Dominion Announces Third Quarter 2007 Earnings

RICHMOND, Va. – Dominion (NYSE: D) announced today earnings determined in accordance with Generally Accepted Accounting Principles (GAAP) for the three months ended Sept. 30, 2007, of $2.3 billion ($7.24 per share) compared with GAAP earnings of $654 million ($1.85 per share) for the same period last year.

Operating earnings for the three months ended Sept. 30, 2007, were $551 million ($1.72 per share) compared with operating earnings of $664 million ($1.88 per share) for the three months ended Sept. 30, 2006.  Operating earnings are defined as GAAP earnings adjusted for certain items.
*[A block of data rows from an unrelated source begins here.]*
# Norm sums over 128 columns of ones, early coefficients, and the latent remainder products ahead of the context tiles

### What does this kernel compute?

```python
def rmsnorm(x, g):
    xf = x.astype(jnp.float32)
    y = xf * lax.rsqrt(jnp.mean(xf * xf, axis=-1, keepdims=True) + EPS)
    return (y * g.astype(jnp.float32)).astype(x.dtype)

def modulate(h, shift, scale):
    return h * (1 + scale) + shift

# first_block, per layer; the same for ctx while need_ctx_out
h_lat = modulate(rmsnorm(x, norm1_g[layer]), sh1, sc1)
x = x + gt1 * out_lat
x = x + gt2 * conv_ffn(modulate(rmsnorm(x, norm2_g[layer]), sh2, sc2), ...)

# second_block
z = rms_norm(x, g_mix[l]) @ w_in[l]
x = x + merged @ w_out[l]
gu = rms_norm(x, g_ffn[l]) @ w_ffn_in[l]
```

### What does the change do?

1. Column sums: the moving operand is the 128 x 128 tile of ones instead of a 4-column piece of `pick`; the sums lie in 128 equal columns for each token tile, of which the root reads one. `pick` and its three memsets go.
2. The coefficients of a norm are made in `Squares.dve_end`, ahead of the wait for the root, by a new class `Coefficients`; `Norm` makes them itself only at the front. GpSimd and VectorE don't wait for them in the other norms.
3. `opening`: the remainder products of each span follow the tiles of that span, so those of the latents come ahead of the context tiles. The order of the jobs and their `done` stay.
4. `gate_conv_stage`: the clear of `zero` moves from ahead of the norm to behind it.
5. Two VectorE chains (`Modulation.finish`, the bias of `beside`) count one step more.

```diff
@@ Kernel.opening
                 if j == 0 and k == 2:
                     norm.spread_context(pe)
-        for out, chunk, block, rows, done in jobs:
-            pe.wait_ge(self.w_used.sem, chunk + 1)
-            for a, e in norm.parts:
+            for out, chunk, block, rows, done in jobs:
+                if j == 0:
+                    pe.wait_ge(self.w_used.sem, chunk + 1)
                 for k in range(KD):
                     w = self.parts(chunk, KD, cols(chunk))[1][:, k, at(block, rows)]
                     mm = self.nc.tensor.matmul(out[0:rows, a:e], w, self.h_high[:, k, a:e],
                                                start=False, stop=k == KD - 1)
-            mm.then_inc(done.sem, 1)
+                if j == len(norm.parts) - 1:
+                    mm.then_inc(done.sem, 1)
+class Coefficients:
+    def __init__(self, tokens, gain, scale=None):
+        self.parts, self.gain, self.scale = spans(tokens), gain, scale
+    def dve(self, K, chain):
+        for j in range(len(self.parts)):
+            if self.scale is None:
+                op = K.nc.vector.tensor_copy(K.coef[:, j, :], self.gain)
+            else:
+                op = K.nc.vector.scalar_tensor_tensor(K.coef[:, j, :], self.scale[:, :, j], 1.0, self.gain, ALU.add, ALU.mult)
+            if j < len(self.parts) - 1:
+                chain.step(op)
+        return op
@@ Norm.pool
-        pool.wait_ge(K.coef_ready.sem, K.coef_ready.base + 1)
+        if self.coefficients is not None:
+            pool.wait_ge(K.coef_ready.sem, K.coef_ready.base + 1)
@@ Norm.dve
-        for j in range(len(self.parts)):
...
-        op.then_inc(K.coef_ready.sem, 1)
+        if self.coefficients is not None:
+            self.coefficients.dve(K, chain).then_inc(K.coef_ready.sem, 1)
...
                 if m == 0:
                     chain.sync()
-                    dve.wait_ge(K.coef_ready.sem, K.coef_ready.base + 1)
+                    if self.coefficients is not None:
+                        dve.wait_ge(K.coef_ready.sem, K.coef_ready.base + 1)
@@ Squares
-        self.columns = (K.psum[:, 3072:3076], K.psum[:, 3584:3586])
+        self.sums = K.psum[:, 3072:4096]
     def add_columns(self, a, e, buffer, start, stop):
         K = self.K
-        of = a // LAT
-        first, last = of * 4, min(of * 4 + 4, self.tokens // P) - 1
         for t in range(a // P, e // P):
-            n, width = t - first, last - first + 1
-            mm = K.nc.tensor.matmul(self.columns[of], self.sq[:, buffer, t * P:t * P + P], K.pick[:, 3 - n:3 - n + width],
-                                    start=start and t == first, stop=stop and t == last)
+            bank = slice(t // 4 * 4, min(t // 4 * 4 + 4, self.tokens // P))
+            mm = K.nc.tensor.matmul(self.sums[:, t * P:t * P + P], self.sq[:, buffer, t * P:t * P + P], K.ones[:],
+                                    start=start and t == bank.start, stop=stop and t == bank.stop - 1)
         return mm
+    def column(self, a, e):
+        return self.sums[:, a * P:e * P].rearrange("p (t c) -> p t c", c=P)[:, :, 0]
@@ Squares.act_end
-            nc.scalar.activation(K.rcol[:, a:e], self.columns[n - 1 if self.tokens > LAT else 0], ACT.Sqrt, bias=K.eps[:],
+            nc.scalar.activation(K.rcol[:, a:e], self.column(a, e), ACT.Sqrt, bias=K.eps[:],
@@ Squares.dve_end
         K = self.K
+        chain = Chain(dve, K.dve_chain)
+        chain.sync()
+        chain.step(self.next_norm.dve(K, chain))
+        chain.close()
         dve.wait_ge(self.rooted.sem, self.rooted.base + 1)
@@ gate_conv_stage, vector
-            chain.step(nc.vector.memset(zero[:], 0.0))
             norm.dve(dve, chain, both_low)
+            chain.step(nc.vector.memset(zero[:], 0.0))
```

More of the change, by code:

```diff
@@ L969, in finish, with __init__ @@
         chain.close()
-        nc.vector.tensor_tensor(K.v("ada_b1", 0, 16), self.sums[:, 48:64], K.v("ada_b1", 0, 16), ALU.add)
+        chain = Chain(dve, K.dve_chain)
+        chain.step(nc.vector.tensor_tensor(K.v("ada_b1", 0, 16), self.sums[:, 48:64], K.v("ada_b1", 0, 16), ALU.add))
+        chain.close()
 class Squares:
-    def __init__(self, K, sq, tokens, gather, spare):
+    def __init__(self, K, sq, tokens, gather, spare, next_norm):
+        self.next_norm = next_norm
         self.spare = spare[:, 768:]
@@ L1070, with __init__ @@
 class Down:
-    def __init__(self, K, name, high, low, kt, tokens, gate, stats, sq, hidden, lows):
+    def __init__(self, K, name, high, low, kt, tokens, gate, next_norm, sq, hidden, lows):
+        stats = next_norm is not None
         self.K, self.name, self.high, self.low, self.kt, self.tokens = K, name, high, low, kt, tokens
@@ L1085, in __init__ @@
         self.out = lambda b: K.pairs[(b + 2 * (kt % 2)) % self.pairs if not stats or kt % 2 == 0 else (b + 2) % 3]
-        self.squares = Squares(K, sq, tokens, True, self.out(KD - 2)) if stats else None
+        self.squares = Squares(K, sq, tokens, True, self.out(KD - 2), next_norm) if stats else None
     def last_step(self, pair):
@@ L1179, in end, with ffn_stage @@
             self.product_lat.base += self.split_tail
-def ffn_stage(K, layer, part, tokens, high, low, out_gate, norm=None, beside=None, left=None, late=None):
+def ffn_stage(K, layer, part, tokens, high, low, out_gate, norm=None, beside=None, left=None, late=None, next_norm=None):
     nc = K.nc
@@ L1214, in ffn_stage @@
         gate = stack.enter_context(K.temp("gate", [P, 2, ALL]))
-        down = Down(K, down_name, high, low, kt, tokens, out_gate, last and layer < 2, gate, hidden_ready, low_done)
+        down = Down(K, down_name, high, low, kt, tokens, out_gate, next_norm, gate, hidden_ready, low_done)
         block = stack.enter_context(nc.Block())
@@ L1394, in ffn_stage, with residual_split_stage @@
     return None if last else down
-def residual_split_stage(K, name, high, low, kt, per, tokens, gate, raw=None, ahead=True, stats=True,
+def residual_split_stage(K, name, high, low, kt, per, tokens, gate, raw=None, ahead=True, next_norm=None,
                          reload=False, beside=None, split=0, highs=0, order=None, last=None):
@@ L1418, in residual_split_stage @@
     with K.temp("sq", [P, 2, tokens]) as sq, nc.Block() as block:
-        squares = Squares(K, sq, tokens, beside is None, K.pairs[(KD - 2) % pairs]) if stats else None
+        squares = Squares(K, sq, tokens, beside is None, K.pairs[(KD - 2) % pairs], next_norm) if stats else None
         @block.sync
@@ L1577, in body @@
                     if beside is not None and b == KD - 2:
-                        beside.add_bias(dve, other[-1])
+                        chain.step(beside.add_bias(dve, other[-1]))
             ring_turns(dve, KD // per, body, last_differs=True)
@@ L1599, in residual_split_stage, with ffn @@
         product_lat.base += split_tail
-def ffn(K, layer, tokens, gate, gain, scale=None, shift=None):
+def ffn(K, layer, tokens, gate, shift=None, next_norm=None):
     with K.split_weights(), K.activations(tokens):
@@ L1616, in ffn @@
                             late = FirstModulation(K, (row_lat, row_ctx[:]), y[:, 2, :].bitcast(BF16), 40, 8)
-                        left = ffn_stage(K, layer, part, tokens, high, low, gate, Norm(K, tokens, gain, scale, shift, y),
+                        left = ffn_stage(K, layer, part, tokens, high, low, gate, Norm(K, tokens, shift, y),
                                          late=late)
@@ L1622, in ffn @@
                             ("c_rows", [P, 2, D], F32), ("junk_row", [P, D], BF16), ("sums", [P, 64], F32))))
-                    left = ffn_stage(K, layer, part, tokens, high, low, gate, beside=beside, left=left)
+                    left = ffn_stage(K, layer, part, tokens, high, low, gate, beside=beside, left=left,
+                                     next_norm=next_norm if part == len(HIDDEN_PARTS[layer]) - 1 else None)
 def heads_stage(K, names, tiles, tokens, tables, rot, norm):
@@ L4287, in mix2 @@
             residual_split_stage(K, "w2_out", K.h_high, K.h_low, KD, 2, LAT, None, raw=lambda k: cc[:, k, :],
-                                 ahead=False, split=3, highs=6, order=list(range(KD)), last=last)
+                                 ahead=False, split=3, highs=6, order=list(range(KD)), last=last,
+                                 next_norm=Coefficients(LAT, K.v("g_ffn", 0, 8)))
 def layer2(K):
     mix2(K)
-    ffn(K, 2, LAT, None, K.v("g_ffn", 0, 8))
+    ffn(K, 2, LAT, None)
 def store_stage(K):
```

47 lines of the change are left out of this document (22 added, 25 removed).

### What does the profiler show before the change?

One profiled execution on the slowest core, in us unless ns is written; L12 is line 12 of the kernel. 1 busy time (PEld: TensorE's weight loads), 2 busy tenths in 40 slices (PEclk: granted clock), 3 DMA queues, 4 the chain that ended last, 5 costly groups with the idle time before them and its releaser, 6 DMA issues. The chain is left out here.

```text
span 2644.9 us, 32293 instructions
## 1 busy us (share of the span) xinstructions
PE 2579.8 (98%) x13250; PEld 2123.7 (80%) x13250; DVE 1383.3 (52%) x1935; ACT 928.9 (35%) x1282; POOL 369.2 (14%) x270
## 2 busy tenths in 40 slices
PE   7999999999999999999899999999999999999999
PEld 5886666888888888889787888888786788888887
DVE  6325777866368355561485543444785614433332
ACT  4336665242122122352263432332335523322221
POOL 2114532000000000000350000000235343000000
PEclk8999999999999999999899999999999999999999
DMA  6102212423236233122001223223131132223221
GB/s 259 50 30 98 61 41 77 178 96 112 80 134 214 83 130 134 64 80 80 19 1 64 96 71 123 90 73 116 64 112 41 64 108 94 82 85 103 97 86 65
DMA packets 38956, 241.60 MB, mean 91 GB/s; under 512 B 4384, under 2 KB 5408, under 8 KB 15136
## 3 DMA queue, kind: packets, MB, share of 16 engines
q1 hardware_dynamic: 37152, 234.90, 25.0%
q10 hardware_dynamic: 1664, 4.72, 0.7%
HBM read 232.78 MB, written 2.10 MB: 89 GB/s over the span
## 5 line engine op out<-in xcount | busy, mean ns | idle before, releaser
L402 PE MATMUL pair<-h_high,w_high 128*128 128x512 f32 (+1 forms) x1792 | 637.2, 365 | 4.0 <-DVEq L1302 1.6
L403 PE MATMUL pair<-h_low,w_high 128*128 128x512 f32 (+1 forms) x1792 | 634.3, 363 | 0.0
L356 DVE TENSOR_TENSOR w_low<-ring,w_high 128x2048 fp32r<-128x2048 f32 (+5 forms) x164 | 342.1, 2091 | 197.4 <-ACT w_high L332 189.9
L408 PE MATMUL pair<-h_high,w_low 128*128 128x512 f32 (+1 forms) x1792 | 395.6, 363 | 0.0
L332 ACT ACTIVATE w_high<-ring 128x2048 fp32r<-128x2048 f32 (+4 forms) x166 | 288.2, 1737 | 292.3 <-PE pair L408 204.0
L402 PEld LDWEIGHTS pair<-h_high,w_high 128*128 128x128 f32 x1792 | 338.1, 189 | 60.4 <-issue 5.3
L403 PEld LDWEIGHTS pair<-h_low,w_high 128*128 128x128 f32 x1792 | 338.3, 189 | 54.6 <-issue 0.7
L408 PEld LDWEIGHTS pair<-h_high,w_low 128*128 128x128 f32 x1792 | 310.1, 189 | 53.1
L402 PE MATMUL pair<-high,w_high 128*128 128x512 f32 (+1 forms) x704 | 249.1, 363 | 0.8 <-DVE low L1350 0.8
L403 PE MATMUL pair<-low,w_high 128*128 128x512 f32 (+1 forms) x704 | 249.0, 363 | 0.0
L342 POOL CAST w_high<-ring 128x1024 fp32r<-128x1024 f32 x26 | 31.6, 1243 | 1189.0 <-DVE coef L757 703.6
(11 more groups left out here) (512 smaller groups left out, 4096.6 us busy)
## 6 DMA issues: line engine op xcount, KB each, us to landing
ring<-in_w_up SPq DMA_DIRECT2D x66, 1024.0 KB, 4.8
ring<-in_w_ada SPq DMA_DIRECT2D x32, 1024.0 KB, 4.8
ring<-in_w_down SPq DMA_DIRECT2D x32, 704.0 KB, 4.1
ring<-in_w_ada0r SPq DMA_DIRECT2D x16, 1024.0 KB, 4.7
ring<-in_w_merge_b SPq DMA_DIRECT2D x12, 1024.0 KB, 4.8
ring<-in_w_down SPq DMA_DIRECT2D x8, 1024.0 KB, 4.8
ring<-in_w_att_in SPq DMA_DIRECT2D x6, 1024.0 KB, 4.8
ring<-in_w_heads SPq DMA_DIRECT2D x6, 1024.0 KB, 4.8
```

Dominion uses operating earnings as the primary performance measurement of its earnings outlook and results for public communications with analysts and investors.  Dominion also uses operating earnings internally for budgeting, for reporting to the board of directors, for the company’s annual incentive plan and for its targeted dividend payouts.  Dominion management believes operating earnings provide a more meaningful representation of the company’s fundamental earnings power.

In addition to differences between GAAP and operating earnings recorded through the third quarter of 2007, the company notes that there could be differences between remaining 2007 GAAP and operating earnings for matters such as, but not limited to, divestitures. While Dominion management is currently not able to estimate precisely the impact, if any, of these items on GAAP earnings, it does expect GAAP earnings to exceed operating earnings for the year.

Business segment results and detailed descriptions of items included in 2007 and 2006 GAAP earnings but excluded from operating earnings can be found on Schedules 1, 2 and 3 of this release.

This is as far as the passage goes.